The Live Activity displayed by the Dynamic Island should update “only when new content is available, alerting people only if it’s essential to get their attention” and should “give people control over beginning and ending” it.
This all sounds good on paper, but there is just one problem. This can all be done via persistent banners. There is absolutely no reason to have the Dynamic Island constantly plaguing your UI, solely for the purpose of having a way to display Live Activities.
The Live Activities functionality is there to justify the existence of the Dynamic Island and not vice versa. This makes them both more of an excuse than actual features – in theory, at least.
Using the Dynamic Island in practice
But theory does not mix well with practice, so I wanted to see for myself whether the Dynamic Island makes sense in day-to-day usage. Admittedly, there are a couple of use cases I enjoy.
Tracking timers set via the Clock app is really nice, and having the option to interact with Apple Music without having to open the app is even better. I loved being able to change the song while reading the news, without having to pull down the Control Center.
However, that is about it. Does it make all that much of a difference? Truth be told, I don’t really need to know how much time is left until the alarm rings – I only need to hear it has lapsed.
Additionally, most of the time I will be listening to music with my iPhone locked anyway (funnily enough, the Dynamic Island is on the top of the display, but the lock screen player is on the bottom of the screen instead).
Now, I might be an exception, but many reviewers have also noted that the Dynamic Island does not have a plethora of useful purposes, Mark Gurman sums it up nicely in his Power On newsletter – “there are only four compelling reasons to use it … phone calls, music playback, map directions and the timer”.
The Dynamic Island might have some true potential, especially if third-party developers find a way to make creative use out of it.

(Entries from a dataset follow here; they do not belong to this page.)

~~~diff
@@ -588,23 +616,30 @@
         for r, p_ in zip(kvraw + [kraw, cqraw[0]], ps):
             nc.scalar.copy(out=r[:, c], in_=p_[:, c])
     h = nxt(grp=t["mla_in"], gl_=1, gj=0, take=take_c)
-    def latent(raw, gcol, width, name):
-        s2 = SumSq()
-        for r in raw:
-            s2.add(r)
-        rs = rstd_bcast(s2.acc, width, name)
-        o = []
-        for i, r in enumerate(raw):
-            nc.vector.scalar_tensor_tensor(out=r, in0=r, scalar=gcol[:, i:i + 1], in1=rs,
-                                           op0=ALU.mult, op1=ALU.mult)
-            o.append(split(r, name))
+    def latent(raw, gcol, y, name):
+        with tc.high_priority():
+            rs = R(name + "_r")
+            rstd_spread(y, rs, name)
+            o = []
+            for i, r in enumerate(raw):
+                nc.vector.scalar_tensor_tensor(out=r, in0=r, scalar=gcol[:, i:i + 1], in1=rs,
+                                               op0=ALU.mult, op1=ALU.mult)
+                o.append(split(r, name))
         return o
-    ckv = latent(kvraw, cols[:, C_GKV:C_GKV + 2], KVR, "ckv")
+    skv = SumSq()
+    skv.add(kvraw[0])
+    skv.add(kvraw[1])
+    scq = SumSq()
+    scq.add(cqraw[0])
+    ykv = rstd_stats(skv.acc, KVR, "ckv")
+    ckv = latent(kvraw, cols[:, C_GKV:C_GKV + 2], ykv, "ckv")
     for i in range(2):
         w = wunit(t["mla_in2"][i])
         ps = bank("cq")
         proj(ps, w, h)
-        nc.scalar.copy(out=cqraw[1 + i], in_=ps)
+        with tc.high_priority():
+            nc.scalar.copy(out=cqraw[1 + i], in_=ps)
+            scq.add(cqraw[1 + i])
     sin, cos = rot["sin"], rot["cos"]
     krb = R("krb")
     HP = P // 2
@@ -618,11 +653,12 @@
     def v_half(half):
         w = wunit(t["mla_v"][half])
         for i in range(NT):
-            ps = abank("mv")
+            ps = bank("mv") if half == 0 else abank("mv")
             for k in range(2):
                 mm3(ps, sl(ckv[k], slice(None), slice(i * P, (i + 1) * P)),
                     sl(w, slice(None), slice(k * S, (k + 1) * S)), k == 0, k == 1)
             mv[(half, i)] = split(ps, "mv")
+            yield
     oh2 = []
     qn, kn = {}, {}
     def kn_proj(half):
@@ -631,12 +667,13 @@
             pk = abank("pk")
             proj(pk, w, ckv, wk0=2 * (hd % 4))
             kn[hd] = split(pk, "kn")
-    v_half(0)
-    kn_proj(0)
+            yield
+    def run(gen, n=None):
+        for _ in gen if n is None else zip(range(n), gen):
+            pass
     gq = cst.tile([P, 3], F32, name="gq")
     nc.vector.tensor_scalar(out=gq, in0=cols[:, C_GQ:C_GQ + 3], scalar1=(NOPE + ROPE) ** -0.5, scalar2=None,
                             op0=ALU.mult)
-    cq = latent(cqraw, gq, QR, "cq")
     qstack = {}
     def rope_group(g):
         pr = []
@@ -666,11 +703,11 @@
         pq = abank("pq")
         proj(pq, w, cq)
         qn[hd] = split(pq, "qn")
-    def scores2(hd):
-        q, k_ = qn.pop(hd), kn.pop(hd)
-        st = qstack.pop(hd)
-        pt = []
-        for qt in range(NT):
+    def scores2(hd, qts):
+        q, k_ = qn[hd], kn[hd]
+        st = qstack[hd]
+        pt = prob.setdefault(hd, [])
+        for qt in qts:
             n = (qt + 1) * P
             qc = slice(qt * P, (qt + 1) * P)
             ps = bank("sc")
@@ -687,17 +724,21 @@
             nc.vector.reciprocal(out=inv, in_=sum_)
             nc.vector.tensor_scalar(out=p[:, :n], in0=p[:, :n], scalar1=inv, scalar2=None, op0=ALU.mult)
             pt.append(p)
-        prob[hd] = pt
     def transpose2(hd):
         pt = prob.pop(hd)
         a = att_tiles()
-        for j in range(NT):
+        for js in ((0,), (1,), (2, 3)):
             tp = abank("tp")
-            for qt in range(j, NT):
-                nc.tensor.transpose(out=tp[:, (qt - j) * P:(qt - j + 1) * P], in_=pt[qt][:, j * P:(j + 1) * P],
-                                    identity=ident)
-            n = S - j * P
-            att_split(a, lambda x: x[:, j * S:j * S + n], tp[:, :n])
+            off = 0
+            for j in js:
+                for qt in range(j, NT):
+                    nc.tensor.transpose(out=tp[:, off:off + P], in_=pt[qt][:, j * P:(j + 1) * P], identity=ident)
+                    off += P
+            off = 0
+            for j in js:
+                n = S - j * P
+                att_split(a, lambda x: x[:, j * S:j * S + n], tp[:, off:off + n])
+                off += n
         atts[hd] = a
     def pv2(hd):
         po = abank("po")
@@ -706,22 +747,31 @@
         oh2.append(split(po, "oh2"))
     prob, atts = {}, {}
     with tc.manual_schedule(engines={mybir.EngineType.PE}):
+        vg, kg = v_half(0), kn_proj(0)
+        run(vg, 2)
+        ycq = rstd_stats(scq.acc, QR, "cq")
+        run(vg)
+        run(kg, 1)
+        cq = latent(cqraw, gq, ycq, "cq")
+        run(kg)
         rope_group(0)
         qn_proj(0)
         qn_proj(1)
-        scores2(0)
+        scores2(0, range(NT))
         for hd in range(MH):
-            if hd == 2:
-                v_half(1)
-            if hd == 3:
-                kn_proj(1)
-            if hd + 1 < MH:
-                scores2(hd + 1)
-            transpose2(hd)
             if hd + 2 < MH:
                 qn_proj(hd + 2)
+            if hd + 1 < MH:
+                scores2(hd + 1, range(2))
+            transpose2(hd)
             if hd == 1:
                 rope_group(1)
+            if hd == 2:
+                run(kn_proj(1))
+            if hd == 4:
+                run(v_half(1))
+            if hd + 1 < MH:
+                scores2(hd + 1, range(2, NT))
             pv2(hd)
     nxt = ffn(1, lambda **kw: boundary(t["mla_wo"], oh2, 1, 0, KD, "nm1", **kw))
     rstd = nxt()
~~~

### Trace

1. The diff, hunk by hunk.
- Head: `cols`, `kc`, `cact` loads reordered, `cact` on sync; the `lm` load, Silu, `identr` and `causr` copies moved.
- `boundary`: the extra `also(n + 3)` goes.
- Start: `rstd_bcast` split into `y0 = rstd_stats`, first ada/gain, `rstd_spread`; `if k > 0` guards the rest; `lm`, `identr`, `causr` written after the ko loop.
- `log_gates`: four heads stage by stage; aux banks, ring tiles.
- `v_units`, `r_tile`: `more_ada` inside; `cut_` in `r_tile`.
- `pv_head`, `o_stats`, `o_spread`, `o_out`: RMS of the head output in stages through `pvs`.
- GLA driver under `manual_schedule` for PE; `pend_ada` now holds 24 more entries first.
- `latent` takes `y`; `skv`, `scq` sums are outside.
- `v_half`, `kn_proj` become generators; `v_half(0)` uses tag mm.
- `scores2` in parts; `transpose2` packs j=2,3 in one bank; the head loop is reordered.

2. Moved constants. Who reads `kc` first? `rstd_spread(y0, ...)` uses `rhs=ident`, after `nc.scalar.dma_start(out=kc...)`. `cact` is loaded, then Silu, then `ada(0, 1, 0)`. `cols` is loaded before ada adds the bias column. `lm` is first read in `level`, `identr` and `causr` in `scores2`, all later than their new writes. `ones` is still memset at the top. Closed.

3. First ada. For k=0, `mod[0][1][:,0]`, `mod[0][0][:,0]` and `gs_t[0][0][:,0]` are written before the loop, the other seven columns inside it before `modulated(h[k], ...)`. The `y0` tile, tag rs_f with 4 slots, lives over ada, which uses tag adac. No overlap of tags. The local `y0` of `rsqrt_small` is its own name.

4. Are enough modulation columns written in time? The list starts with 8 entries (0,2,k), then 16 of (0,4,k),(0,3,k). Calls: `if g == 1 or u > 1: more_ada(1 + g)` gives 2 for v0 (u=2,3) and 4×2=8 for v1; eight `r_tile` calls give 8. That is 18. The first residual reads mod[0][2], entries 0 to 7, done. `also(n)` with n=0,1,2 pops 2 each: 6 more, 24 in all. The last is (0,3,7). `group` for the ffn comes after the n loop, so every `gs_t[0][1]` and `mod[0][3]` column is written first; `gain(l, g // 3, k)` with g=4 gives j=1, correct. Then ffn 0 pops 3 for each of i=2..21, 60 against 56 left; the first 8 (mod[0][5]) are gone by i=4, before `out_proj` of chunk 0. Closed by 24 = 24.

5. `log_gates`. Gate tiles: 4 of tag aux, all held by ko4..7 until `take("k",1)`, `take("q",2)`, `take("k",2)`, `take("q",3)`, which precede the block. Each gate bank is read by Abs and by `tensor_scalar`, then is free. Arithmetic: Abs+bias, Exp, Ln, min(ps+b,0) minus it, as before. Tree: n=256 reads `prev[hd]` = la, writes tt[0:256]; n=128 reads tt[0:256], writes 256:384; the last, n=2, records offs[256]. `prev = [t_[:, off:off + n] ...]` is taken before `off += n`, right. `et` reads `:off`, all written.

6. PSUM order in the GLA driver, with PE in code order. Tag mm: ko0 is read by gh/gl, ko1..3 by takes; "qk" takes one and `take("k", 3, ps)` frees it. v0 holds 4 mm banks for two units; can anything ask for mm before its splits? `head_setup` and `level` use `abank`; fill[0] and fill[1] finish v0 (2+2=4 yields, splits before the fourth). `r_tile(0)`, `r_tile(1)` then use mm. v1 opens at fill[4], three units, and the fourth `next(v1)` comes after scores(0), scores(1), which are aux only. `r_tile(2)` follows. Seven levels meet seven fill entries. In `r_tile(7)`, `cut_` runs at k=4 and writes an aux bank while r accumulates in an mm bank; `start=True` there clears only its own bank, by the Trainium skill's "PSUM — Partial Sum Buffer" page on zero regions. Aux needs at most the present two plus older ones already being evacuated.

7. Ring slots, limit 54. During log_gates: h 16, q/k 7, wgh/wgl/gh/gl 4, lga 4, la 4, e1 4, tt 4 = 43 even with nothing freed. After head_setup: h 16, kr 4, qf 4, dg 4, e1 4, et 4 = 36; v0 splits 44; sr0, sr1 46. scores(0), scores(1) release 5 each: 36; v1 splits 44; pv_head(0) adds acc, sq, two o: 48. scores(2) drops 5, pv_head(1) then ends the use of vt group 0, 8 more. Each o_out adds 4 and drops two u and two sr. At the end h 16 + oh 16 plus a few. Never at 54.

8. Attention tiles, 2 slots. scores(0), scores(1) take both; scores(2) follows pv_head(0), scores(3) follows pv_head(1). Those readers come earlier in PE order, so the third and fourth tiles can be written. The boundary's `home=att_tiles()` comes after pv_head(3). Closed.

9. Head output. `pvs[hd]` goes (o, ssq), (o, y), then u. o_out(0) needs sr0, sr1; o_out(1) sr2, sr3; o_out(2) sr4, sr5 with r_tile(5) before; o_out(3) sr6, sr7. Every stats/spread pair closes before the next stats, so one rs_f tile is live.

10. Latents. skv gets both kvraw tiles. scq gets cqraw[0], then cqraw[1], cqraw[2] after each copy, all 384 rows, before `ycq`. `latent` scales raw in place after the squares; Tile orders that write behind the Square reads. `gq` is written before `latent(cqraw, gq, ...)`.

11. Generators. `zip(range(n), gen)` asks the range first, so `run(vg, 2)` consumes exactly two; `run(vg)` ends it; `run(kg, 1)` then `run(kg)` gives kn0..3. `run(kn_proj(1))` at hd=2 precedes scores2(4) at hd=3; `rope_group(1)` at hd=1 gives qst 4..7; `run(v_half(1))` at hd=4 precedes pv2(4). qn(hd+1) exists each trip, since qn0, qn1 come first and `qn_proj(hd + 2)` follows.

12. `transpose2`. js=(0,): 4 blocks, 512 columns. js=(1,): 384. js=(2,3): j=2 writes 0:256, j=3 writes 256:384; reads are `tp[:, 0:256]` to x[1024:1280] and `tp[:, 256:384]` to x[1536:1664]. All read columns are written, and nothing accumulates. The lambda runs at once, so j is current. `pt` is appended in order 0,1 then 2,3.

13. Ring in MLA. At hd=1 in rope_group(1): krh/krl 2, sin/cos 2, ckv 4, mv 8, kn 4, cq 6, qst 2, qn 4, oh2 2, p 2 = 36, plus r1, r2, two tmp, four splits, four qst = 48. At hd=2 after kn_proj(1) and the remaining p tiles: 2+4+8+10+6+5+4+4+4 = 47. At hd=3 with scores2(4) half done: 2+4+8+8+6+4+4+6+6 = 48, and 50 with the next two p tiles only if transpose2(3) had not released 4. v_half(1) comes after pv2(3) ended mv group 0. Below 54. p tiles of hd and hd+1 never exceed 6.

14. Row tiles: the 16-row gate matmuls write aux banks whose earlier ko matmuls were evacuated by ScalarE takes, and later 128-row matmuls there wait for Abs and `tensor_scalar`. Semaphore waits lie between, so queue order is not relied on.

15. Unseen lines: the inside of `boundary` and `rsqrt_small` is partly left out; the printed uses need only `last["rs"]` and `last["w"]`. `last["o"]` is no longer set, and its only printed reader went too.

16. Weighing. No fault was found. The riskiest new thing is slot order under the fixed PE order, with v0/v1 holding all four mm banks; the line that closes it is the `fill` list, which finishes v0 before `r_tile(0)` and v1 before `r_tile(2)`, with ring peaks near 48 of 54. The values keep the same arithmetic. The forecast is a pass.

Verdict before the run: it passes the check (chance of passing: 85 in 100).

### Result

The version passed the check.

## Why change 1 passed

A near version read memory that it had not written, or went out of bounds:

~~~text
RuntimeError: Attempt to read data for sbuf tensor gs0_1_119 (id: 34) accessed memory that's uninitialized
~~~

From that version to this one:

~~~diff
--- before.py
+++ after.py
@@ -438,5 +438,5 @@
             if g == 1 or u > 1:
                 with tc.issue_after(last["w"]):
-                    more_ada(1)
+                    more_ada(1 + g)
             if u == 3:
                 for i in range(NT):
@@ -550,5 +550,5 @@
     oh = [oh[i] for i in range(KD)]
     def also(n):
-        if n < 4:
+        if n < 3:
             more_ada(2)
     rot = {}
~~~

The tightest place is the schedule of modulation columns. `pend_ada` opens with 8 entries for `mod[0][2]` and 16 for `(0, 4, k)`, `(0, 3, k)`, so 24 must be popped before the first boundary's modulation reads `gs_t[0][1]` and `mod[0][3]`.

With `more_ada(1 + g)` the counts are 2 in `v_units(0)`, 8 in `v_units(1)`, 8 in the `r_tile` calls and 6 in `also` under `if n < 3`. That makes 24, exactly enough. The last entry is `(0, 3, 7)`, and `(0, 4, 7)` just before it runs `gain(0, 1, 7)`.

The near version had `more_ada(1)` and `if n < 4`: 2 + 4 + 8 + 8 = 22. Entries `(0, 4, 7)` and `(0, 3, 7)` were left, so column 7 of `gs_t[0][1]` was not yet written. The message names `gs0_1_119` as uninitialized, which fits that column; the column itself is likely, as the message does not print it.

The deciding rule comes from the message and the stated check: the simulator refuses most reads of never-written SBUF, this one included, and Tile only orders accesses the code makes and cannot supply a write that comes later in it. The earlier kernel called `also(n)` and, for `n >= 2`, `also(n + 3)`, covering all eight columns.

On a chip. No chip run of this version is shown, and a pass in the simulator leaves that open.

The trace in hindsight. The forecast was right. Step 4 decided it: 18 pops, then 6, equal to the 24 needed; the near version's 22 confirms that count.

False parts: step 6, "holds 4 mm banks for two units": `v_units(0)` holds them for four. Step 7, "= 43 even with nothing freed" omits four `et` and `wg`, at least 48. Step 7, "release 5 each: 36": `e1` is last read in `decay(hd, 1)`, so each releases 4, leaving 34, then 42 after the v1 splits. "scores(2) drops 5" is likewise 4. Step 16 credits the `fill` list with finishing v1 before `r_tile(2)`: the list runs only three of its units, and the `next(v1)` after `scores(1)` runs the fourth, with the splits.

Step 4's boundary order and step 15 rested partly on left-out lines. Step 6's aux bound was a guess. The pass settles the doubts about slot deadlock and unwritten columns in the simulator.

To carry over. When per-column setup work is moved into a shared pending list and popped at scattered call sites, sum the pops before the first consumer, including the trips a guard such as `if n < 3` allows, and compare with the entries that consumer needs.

However, it is, above all, a clever way for Apple to conceal the ugly truth: that the iPhone 14 Pro has two big, unappealing cutouts on the front.
It is a seamless blend between imperfect hardware and limited software that introduces a feature that could have been achieved with a simple iOS update.
In a way, it reminds me of when Apple first introduced AssistiveTouch. Because the Home Button had become integral to the iPhone, the option to implement it virtually was added so as to ensure that users would always have access to it. Funnily enough, the physical Home Button is long gone, but many iPhone users still use AssistiveTouch to this day. I sincerely doubt that when (not if) Apple removes the Dynamic Island, a similar situation will arise.
At any rate, I am still in love with my iPhone 14 Pro. I genuinely think it is one of the best smartphones of 2022, and I look forward to using it every day. But the reason for this is most definitely not the Dynamic Island.